### Aim of the task
Return exactly the lines of the records below, starting at the line that contains "The version read" and ending at the line that contains "## Trying a fix", with both of those lines kept.

### Data for processing
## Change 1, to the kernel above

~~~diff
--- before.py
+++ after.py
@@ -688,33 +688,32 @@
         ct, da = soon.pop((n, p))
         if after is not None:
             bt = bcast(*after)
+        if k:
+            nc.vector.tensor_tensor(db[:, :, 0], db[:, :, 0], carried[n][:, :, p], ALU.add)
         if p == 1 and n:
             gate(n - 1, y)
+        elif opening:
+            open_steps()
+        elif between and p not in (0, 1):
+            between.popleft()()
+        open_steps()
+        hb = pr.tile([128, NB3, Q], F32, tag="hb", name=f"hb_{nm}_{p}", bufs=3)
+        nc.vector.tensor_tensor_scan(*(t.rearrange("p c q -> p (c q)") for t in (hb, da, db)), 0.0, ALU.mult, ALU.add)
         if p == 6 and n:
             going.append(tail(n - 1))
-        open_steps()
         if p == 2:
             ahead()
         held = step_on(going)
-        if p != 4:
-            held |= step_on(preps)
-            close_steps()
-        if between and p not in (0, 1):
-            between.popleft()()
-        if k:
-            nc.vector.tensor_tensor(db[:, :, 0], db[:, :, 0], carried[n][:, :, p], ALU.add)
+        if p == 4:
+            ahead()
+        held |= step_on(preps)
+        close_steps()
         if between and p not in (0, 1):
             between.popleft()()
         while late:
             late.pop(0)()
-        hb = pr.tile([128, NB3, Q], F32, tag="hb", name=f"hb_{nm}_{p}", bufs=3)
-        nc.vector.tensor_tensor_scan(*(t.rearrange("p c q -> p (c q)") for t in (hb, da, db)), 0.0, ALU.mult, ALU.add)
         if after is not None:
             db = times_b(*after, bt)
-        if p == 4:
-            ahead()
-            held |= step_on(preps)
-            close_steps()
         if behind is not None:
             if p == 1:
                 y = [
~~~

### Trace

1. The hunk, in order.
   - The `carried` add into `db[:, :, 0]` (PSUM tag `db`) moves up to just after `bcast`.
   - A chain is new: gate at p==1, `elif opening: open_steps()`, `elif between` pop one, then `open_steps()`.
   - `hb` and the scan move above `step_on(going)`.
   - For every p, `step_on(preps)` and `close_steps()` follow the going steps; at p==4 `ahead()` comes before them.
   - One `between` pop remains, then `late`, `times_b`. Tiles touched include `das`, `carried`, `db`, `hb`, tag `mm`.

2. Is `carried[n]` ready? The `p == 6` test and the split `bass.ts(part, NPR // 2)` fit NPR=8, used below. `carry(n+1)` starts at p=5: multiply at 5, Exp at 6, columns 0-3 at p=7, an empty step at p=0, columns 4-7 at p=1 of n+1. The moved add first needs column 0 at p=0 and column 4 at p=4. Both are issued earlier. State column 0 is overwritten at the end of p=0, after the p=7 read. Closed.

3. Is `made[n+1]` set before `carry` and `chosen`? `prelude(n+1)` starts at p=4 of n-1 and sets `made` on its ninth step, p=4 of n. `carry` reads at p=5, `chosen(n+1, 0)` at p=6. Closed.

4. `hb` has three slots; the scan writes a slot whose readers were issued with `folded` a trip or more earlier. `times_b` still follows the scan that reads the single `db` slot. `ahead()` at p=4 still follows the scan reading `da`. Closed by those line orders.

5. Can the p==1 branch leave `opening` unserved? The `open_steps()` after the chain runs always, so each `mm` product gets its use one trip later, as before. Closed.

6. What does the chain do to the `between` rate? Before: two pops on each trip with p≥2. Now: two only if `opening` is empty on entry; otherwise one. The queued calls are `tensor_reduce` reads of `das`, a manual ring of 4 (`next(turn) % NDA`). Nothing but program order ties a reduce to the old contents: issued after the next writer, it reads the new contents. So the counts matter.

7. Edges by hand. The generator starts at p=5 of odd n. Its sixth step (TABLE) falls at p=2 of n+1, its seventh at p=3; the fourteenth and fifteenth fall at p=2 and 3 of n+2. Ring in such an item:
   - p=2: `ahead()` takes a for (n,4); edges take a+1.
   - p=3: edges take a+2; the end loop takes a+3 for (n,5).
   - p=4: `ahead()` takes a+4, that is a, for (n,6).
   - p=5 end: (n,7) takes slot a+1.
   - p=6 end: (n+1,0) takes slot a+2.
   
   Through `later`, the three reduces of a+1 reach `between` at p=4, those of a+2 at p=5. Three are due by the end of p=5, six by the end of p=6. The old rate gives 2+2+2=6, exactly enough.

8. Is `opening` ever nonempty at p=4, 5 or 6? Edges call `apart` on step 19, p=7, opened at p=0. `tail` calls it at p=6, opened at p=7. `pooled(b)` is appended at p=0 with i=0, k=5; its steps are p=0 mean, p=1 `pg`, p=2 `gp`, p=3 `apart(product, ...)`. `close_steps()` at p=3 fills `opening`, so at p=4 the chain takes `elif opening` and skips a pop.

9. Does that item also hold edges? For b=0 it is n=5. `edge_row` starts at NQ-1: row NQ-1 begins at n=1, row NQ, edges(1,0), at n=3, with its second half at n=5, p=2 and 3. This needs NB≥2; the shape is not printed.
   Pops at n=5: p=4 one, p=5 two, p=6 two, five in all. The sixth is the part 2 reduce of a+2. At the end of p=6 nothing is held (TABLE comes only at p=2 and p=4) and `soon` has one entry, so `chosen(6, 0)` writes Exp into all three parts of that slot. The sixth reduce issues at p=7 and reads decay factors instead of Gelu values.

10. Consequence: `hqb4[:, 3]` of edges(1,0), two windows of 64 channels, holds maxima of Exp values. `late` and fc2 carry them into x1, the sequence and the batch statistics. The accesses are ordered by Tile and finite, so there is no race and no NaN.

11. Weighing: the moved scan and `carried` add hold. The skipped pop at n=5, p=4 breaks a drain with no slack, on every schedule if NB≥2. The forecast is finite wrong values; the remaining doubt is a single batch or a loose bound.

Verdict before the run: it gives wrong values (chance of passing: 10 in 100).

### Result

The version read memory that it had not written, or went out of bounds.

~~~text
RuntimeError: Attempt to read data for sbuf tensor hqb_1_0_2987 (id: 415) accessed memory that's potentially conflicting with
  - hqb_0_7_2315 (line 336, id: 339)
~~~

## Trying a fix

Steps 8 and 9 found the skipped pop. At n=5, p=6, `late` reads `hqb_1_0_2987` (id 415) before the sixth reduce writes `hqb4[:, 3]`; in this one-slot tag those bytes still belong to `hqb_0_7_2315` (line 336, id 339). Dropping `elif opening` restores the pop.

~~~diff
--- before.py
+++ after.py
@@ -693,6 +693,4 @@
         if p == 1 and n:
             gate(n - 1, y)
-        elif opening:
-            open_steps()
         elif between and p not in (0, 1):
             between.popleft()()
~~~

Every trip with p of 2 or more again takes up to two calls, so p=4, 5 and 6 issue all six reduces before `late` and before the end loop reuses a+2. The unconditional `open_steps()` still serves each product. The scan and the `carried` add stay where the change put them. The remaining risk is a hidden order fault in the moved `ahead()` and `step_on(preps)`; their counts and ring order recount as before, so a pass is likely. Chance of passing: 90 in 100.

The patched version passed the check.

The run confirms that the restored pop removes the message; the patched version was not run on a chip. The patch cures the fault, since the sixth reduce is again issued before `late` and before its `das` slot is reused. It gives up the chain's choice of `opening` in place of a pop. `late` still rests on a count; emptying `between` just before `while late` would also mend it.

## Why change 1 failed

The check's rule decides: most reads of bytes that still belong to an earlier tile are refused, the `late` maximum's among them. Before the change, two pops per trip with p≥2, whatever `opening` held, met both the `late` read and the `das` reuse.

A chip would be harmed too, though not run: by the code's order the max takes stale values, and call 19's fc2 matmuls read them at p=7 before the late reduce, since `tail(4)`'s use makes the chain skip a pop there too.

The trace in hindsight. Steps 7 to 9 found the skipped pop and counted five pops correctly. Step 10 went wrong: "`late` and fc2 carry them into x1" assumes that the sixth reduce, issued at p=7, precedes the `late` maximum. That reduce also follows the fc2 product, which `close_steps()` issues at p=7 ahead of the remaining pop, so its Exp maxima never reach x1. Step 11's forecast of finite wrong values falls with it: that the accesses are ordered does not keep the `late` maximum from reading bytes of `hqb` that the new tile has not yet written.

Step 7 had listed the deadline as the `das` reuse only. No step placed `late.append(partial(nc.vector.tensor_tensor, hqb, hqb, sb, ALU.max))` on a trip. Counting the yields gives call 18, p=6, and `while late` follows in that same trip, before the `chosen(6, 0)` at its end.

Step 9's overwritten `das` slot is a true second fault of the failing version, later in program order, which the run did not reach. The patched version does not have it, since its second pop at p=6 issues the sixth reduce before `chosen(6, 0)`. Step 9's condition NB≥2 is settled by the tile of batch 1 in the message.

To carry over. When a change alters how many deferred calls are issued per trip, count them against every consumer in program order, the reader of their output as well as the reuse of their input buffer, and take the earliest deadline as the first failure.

### Output of the task
The version read memory that it had not written, or went out of bounds.

~~~text
RuntimeError: Attempt to read data for sbuf tensor hqb_1_0_2987 (id: 415) accessed memory that's potentially conflicting with
  - hqb_0_7_2315 (line 336, id: 339)
~~~

## Trying a fix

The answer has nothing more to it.